• [What is expected]: Scan the entries below for "True" and copy each line that holds it.

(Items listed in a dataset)
>>>

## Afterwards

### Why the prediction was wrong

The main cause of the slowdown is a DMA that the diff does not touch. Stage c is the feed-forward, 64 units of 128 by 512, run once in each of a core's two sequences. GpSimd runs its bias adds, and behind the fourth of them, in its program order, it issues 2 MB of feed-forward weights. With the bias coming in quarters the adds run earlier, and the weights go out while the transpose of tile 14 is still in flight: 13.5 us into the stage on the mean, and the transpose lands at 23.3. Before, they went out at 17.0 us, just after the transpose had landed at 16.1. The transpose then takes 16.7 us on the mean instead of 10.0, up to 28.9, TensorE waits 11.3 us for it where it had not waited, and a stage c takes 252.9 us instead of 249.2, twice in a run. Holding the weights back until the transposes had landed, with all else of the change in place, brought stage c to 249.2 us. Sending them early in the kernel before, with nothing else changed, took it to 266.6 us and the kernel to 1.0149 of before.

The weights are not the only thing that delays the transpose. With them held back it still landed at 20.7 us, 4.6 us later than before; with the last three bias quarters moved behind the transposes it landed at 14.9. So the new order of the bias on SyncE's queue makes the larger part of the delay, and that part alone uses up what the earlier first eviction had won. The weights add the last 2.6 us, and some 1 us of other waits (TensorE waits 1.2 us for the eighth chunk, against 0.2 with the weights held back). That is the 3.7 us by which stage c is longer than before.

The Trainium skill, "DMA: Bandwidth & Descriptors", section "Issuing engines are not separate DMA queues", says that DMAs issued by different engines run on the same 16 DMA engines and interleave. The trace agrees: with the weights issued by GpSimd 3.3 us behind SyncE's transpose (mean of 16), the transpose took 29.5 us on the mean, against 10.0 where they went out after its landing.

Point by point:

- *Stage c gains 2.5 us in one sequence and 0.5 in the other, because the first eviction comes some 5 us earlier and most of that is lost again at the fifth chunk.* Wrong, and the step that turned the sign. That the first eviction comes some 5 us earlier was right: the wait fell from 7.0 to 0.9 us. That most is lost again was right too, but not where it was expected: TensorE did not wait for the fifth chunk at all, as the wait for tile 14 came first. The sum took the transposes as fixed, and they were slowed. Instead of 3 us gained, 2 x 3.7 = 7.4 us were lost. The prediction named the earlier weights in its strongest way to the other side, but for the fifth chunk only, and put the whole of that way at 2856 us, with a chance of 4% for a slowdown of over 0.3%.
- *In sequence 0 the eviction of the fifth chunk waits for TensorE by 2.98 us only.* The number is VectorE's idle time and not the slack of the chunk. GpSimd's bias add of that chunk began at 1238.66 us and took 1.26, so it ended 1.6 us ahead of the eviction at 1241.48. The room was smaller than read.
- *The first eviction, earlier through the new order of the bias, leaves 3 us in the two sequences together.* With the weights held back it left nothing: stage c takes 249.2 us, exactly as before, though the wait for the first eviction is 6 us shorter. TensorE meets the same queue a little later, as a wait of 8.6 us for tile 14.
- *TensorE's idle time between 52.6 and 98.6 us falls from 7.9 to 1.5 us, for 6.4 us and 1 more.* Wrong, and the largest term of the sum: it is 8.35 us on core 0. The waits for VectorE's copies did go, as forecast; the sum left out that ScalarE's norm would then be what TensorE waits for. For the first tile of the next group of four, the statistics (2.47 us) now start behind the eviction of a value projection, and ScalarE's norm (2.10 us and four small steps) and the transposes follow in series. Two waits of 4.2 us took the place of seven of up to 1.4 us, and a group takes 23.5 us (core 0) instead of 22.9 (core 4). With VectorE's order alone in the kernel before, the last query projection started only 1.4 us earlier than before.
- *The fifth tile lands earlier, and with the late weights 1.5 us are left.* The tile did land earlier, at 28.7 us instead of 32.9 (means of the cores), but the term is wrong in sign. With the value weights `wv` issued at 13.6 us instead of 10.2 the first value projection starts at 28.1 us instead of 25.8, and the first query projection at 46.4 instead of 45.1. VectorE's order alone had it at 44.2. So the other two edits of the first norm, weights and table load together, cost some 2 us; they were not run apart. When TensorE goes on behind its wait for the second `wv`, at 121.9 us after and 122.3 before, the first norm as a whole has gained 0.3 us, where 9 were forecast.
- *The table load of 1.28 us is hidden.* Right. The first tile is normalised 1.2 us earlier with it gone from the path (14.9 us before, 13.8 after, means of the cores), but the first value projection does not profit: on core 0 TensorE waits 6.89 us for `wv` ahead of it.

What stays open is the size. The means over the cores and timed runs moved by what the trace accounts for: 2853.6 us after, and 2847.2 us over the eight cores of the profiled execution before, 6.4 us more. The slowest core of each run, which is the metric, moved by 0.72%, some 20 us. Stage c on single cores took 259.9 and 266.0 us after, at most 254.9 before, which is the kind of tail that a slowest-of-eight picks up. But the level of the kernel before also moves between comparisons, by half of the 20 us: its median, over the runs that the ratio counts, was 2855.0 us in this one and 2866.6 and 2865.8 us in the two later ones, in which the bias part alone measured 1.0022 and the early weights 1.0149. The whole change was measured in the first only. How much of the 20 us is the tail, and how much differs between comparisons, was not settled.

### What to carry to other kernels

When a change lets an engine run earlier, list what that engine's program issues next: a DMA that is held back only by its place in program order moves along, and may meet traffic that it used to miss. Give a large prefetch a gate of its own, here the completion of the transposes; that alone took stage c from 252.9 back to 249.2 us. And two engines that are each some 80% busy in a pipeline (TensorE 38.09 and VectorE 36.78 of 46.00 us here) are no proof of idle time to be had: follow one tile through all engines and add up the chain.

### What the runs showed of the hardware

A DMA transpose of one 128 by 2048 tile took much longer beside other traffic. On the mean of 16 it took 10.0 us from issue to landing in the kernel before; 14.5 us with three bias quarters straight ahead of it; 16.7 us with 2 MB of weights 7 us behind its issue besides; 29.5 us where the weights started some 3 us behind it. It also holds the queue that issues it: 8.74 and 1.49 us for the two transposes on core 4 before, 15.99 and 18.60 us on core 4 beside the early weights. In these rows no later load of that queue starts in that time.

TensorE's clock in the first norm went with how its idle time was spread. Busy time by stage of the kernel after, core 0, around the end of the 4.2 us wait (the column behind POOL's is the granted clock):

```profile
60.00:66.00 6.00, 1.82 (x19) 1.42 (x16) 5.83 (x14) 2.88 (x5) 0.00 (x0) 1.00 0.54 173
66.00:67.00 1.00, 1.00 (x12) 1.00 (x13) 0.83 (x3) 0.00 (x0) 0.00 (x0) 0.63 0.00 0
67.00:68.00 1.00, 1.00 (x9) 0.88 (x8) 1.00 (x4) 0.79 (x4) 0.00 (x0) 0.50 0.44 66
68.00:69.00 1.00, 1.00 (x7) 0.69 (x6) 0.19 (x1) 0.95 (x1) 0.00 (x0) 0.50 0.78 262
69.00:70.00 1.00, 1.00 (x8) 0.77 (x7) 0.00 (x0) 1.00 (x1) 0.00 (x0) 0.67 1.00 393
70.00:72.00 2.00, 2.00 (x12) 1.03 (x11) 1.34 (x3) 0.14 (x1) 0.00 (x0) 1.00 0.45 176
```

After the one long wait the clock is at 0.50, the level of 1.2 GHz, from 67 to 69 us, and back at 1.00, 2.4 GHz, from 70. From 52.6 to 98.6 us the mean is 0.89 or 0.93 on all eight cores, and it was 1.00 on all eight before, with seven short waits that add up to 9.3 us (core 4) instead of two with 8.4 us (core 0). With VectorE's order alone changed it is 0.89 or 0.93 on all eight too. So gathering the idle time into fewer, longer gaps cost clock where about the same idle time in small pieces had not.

<<<
>>>

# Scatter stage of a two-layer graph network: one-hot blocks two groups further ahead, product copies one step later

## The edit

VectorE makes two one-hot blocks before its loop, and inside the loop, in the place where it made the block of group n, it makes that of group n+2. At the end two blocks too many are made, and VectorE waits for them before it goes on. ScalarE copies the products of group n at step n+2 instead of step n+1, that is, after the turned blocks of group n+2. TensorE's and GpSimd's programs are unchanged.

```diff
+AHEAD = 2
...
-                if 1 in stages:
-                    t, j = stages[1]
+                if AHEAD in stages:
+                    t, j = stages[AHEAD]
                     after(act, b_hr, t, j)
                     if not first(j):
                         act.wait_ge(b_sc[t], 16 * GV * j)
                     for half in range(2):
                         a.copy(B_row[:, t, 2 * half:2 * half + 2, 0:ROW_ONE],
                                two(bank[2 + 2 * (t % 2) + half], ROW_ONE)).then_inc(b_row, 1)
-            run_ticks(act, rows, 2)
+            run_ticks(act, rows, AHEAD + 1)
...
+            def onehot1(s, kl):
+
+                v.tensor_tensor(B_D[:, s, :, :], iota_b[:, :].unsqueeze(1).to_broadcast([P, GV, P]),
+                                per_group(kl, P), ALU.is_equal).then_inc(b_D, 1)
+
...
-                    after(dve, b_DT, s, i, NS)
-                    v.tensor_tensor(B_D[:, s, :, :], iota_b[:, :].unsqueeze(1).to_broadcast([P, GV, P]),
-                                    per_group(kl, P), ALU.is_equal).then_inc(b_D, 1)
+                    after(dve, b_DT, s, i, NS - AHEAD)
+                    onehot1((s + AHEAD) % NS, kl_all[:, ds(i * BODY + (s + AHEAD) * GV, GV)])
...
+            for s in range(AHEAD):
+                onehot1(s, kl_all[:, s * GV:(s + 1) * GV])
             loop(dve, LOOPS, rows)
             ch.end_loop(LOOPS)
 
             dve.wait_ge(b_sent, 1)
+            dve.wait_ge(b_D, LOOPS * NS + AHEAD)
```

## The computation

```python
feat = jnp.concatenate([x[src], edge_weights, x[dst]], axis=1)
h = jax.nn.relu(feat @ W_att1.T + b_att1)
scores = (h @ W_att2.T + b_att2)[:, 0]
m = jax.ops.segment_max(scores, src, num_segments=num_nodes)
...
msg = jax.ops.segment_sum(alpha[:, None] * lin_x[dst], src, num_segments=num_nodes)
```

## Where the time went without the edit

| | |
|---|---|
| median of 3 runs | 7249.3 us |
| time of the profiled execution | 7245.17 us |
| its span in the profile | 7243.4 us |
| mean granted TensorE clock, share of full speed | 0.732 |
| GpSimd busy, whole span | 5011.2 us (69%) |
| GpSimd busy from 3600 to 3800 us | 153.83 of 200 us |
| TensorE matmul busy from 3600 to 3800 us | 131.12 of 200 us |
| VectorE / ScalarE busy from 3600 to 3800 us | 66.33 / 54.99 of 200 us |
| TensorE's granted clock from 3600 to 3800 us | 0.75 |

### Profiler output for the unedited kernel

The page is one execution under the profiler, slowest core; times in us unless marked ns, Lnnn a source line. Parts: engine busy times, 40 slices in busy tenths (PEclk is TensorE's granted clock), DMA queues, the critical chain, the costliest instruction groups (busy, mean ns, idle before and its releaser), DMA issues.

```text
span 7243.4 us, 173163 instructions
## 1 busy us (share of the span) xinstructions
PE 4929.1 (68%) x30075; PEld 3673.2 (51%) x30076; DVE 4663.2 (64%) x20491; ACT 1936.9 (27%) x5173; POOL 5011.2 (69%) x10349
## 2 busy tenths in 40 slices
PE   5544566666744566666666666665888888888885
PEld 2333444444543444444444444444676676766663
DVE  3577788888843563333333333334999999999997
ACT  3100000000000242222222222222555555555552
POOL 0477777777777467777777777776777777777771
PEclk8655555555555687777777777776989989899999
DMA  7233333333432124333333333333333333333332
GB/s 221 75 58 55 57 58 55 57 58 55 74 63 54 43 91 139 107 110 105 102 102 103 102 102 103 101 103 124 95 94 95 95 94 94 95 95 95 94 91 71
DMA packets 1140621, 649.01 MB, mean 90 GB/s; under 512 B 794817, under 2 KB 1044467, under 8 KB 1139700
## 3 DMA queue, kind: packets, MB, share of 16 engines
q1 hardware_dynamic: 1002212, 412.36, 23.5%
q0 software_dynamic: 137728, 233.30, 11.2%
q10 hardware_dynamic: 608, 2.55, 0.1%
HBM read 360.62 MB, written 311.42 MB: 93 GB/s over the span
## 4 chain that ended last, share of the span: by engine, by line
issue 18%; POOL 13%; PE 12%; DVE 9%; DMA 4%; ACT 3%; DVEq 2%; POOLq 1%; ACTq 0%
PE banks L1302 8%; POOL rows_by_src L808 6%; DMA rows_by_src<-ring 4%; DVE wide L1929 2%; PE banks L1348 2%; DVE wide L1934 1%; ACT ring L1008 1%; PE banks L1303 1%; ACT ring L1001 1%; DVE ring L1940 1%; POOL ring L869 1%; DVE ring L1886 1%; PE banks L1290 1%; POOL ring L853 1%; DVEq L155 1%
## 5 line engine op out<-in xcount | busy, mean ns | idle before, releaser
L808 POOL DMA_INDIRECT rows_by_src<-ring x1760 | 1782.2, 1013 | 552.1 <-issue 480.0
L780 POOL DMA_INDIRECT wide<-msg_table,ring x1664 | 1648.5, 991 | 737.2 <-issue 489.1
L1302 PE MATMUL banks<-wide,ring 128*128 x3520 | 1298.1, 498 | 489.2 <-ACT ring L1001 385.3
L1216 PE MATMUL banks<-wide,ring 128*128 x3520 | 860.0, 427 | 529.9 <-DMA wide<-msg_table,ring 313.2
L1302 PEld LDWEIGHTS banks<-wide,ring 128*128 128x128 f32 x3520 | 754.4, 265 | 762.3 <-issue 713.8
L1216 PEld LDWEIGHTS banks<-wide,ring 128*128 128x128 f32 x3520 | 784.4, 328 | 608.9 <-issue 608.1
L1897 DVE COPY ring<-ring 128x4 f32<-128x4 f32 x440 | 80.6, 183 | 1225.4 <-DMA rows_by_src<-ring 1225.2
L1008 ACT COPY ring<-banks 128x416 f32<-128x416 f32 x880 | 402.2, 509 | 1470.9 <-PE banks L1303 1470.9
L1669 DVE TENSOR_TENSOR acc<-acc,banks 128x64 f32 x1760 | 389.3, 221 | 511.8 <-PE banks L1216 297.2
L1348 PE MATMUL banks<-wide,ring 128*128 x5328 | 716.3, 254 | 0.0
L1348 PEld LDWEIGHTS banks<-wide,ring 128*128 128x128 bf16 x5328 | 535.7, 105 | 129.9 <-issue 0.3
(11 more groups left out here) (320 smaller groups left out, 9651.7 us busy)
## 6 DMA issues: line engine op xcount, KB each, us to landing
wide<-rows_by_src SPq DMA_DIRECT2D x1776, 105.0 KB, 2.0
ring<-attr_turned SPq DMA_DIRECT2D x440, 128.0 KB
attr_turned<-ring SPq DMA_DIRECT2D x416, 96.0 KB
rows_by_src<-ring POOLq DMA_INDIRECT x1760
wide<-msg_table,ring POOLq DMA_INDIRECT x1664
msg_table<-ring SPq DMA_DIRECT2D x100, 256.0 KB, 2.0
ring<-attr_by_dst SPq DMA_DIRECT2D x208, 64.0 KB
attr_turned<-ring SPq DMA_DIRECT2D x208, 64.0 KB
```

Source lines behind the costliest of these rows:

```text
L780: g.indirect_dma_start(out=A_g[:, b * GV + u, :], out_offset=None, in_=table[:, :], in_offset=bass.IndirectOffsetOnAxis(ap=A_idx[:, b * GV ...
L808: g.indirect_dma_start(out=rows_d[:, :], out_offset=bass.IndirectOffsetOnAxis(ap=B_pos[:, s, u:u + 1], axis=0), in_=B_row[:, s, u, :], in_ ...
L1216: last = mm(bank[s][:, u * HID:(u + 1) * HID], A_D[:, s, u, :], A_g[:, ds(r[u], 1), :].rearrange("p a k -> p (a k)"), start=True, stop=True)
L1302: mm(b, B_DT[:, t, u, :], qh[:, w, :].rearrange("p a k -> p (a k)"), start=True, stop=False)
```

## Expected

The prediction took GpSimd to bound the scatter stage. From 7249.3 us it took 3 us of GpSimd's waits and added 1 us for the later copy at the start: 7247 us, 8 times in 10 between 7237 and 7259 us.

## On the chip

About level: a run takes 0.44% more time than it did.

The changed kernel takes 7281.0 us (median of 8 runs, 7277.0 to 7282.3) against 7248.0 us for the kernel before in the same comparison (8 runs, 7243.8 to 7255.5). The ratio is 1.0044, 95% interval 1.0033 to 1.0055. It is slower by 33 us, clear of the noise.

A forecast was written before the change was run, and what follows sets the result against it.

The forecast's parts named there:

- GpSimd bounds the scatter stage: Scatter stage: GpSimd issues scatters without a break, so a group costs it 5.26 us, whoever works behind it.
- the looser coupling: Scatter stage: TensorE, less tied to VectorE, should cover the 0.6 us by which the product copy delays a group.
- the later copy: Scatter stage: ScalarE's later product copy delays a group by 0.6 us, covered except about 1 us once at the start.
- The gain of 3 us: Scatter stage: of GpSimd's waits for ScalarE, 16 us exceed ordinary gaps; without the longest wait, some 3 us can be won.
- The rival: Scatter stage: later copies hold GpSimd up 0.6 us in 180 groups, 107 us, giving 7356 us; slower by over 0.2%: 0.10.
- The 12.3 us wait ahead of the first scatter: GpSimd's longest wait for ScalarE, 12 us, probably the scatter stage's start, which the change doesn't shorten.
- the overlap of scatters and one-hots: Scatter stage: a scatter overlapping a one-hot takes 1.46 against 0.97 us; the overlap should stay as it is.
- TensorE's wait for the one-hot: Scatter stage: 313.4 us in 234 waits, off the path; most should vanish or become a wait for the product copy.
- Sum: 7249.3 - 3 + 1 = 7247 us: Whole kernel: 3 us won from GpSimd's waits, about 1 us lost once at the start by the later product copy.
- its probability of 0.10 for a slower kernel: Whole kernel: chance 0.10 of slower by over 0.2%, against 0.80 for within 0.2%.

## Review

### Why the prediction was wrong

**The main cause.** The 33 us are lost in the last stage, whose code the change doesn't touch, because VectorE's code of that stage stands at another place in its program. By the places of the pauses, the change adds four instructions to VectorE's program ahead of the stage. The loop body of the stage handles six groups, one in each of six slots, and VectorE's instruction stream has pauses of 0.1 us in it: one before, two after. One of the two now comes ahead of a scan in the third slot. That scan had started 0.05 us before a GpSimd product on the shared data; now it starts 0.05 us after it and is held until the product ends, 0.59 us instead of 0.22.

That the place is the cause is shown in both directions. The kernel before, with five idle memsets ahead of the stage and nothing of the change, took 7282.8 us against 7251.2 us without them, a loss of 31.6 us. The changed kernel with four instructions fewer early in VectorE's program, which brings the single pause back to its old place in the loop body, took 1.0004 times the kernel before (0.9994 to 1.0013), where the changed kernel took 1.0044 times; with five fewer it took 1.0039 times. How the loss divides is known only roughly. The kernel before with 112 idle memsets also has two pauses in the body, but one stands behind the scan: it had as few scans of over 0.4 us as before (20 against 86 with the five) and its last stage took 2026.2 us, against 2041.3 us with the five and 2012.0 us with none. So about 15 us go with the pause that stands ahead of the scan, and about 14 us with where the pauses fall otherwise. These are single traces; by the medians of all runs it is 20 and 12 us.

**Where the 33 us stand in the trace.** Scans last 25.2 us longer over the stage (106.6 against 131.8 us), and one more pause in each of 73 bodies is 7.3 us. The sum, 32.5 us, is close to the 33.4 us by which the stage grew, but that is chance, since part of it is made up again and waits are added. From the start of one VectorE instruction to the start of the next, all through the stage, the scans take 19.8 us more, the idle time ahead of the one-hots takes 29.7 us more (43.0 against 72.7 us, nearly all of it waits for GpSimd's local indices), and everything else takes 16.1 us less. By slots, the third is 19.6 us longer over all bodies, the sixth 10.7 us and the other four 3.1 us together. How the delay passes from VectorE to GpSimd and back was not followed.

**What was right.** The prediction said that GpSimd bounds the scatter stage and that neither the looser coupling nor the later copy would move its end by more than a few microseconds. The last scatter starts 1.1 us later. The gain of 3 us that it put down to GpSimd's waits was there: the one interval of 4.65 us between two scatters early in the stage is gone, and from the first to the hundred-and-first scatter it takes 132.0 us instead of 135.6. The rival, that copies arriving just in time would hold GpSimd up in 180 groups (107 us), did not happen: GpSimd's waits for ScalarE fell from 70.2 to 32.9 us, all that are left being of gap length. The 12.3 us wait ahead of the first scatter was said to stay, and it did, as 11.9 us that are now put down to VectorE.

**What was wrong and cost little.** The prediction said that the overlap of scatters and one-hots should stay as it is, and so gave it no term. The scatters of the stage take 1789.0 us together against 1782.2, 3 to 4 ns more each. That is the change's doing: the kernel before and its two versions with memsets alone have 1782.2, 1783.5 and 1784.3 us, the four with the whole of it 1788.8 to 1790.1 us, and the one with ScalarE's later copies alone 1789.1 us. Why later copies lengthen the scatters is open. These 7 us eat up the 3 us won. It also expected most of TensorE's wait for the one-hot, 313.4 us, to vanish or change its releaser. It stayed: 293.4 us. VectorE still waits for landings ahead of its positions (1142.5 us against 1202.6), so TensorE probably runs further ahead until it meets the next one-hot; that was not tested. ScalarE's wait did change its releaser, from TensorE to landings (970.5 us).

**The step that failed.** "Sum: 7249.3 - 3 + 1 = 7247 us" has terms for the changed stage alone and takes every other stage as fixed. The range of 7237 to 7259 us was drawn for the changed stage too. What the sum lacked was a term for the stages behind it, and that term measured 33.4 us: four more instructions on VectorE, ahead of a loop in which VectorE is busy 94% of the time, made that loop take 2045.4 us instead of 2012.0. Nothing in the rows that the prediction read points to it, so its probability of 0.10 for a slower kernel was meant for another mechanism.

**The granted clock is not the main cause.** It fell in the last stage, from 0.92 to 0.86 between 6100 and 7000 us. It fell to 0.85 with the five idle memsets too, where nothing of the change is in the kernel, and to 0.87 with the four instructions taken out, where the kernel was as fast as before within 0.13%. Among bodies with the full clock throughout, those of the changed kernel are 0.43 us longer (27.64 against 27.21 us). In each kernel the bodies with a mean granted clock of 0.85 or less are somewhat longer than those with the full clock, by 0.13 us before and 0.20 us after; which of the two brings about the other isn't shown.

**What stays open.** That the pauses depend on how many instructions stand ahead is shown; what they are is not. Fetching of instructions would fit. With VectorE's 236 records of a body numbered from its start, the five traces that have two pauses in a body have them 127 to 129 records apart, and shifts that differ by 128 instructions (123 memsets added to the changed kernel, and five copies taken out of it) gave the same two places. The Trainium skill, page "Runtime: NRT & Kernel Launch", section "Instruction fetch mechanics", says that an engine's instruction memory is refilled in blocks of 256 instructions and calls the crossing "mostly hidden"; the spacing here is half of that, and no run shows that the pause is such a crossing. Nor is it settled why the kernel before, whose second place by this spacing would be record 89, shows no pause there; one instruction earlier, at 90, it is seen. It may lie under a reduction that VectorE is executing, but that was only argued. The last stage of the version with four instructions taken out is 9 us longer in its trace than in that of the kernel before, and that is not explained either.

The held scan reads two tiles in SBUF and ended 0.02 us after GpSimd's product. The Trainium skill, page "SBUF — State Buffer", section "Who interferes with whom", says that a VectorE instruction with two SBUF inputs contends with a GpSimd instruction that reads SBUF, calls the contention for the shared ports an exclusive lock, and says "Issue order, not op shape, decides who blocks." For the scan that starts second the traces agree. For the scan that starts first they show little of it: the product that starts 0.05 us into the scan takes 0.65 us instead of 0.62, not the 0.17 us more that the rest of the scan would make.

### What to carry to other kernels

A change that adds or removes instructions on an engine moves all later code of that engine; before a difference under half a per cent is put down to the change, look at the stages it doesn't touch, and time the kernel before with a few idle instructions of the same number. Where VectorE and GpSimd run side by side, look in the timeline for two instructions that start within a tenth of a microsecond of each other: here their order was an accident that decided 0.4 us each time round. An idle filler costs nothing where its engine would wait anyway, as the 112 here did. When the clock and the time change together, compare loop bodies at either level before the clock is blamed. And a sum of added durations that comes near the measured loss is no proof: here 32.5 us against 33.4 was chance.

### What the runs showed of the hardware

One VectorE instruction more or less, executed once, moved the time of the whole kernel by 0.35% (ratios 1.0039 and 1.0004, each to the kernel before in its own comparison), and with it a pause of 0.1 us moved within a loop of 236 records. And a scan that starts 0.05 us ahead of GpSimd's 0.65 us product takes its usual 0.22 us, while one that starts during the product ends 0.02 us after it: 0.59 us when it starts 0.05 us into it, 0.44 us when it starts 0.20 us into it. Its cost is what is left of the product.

<<<

• [Task response]:
L1216: last = mm(bank[s][:, u * HID:(u + 1) * HID], A_D[:, s, u, :], A_g[:, ds(r[u], 1), :].rearrange("p a k -> p (a k)"), start=True, stop=True)
L1302: mm(b, B_DT[:, t, u, :], qh[:, w, :].rearrange("p a k -> p (a k)"), start=True, stop=False)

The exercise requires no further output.